[[ The data, beginning ]]
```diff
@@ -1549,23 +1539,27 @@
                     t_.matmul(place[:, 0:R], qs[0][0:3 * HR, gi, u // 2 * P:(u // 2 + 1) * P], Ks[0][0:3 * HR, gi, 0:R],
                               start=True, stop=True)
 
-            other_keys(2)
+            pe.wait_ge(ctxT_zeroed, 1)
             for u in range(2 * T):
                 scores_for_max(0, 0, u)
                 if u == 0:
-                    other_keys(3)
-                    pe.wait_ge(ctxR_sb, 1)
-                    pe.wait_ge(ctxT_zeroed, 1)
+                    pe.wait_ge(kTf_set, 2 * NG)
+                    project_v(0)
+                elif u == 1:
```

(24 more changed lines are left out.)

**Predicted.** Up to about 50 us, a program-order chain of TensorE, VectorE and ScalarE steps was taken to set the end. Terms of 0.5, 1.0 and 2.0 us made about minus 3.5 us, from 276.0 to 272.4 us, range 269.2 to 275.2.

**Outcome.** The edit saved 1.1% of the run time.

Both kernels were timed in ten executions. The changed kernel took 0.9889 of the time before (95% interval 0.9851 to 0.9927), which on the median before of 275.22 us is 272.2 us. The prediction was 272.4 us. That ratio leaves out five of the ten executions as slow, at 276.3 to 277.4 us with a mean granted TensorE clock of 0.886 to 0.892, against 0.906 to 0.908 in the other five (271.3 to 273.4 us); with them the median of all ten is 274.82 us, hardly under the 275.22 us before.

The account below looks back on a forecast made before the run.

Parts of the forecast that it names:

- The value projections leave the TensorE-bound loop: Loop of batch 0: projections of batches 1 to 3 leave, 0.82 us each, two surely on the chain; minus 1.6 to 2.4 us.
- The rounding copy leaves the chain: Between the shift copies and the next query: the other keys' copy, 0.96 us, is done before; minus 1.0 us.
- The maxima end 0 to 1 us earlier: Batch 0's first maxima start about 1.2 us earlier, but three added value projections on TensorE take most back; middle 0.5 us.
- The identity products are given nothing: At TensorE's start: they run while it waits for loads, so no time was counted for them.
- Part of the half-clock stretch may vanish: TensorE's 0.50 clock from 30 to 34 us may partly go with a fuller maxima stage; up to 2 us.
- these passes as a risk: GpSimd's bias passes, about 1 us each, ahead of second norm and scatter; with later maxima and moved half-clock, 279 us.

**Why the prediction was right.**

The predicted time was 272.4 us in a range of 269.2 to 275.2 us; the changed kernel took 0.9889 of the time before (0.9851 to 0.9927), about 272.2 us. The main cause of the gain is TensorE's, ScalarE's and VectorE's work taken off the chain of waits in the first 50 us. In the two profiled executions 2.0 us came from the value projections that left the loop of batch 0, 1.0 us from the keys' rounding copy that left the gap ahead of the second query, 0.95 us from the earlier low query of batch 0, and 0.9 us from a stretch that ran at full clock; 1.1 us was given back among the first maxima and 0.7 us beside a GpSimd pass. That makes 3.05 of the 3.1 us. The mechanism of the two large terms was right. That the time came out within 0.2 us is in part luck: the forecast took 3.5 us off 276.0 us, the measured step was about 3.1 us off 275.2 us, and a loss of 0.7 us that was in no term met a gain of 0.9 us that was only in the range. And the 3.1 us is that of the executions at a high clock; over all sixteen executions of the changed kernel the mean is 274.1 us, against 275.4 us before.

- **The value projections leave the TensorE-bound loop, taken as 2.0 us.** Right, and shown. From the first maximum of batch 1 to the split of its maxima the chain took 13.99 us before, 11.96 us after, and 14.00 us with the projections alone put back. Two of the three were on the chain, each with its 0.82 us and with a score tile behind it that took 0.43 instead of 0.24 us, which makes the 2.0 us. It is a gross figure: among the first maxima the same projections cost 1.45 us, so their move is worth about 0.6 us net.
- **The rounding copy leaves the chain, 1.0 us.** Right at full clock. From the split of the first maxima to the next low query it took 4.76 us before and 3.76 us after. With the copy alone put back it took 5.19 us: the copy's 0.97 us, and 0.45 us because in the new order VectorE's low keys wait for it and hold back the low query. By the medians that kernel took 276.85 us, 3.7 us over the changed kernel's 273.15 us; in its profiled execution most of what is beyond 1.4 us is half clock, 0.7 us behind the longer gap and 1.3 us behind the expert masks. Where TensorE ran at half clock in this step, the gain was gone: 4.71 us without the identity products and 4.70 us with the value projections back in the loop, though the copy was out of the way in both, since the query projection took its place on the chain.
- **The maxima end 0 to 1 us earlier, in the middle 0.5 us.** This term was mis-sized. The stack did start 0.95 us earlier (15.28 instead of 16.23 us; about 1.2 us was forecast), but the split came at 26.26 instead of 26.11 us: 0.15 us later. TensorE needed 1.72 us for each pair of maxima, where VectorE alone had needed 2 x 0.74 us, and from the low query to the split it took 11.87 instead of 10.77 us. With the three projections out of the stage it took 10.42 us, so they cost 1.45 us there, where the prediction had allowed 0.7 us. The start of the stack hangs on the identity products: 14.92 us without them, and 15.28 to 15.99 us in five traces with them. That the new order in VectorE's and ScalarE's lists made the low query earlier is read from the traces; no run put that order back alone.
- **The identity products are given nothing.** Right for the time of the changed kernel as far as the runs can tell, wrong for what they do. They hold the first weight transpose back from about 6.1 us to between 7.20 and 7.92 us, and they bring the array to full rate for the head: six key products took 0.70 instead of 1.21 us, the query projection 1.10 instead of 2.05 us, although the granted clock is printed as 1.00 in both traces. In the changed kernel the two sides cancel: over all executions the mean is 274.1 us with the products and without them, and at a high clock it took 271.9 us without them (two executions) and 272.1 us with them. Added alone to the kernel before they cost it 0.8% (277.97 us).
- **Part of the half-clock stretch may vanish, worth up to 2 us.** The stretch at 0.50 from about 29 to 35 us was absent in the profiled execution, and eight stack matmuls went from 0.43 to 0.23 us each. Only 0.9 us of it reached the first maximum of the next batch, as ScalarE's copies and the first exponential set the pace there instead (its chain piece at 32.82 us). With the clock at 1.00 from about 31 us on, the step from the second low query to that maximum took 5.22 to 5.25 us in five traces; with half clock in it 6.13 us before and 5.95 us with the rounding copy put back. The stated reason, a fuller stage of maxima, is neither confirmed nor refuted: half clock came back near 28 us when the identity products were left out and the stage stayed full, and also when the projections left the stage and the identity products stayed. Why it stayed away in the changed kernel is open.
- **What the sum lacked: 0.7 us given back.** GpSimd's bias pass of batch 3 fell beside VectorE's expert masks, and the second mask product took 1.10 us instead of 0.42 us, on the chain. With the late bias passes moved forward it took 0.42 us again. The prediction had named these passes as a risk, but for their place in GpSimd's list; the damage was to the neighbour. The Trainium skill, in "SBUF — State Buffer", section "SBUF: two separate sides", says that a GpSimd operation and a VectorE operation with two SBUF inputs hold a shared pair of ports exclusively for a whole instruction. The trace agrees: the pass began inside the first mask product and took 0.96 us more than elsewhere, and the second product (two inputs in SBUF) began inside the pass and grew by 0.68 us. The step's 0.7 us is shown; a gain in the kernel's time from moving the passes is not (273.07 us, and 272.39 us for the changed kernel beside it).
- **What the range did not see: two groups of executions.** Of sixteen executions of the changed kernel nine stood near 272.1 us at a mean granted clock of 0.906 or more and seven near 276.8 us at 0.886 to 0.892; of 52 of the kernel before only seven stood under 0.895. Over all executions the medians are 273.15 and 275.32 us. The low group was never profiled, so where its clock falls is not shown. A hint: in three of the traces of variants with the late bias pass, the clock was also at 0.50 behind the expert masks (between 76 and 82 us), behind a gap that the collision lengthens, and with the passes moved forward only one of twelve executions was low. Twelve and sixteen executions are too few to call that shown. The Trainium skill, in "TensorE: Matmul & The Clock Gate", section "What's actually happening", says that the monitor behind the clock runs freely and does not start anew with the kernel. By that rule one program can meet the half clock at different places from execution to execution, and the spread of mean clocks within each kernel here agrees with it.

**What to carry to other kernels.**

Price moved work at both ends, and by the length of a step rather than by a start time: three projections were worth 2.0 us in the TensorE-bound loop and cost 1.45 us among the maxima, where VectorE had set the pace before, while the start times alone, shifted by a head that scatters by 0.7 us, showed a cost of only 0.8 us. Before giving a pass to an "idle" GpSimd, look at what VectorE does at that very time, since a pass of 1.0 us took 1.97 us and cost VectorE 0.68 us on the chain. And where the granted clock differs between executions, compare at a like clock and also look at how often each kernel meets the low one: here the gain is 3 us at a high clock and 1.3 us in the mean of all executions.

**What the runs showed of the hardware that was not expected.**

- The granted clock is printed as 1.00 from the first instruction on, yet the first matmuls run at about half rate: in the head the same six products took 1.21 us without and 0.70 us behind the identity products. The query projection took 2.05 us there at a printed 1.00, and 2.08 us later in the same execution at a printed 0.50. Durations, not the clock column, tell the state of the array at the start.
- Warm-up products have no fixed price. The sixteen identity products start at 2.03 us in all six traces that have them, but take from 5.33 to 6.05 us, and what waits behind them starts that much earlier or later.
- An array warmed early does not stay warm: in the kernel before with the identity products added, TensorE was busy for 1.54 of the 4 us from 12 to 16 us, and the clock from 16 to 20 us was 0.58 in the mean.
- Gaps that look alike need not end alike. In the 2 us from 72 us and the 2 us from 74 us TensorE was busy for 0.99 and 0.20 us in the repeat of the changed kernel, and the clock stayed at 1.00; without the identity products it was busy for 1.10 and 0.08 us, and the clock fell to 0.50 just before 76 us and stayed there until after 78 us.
[[ The data, end ]]
Action item. Nothing but the lines from the top of the entries above through the line with "- The rounding" should be set down, each exactly as written.

Response.
```diff
@@ -1549,23 +1539,27 @@
                     t_.matmul(place[:, 0:R], qs[0][0:3 * HR, gi, u // 2 * P:(u // 2 + 1) * P], Ks[0][0:3 * HR, gi, 0:R],
                               start=True, stop=True)
 
-            other_keys(2)
+            pe.wait_ge(ctxT_zeroed, 1)
             for u in range(2 * T):
                 scores_for_max(0, 0, u)
                 if u == 0:
-                    other_keys(3)
-                    pe.wait_ge(ctxR_sb, 1)
-                    pe.wait_ge(ctxT_zeroed, 1)
+                    pe.wait_ge(kTf_set, 2 * NG)
+                    project_v(0)
+                elif u == 1:
```

(24 more changed lines are left out.)

**Predicted.** Up to about 50 us, a program-order chain of TensorE, VectorE and ScalarE steps was taken to set the end. Terms of 0.5, 1.0 and 2.0 us made about minus 3.5 us, from 276.0 to 272.4 us, range 269.2 to 275.2.

**Outcome.** The edit saved 1.1% of the run time.

Both kernels were timed in ten executions. The changed kernel took 0.9889 of the time before (95% interval 0.9851 to 0.9927), which on the median before of 275.22 us is 272.2 us. The prediction was 272.4 us. That ratio leaves out five of the ten executions as slow, at 276.3 to 277.4 us with a mean granted TensorE clock of 0.886 to 0.892, against 0.906 to 0.908 in the other five (271.3 to 273.4 us); with them the median of all ten is 274.82 us, hardly under the 275.22 us before.

The account below looks back on a forecast made before the run.

Parts of the forecast that it names:

- The value projections leave the TensorE-bound loop: Loop of batch 0: projections of batches 1 to 3 leave, 0.82 us each, two surely on the chain; minus 1.6 to 2.4 us.
- The rounding copy leaves the chain: Between the shift copies and the next query: the other keys' copy, 0.96 us, is done before; minus 1.0 us.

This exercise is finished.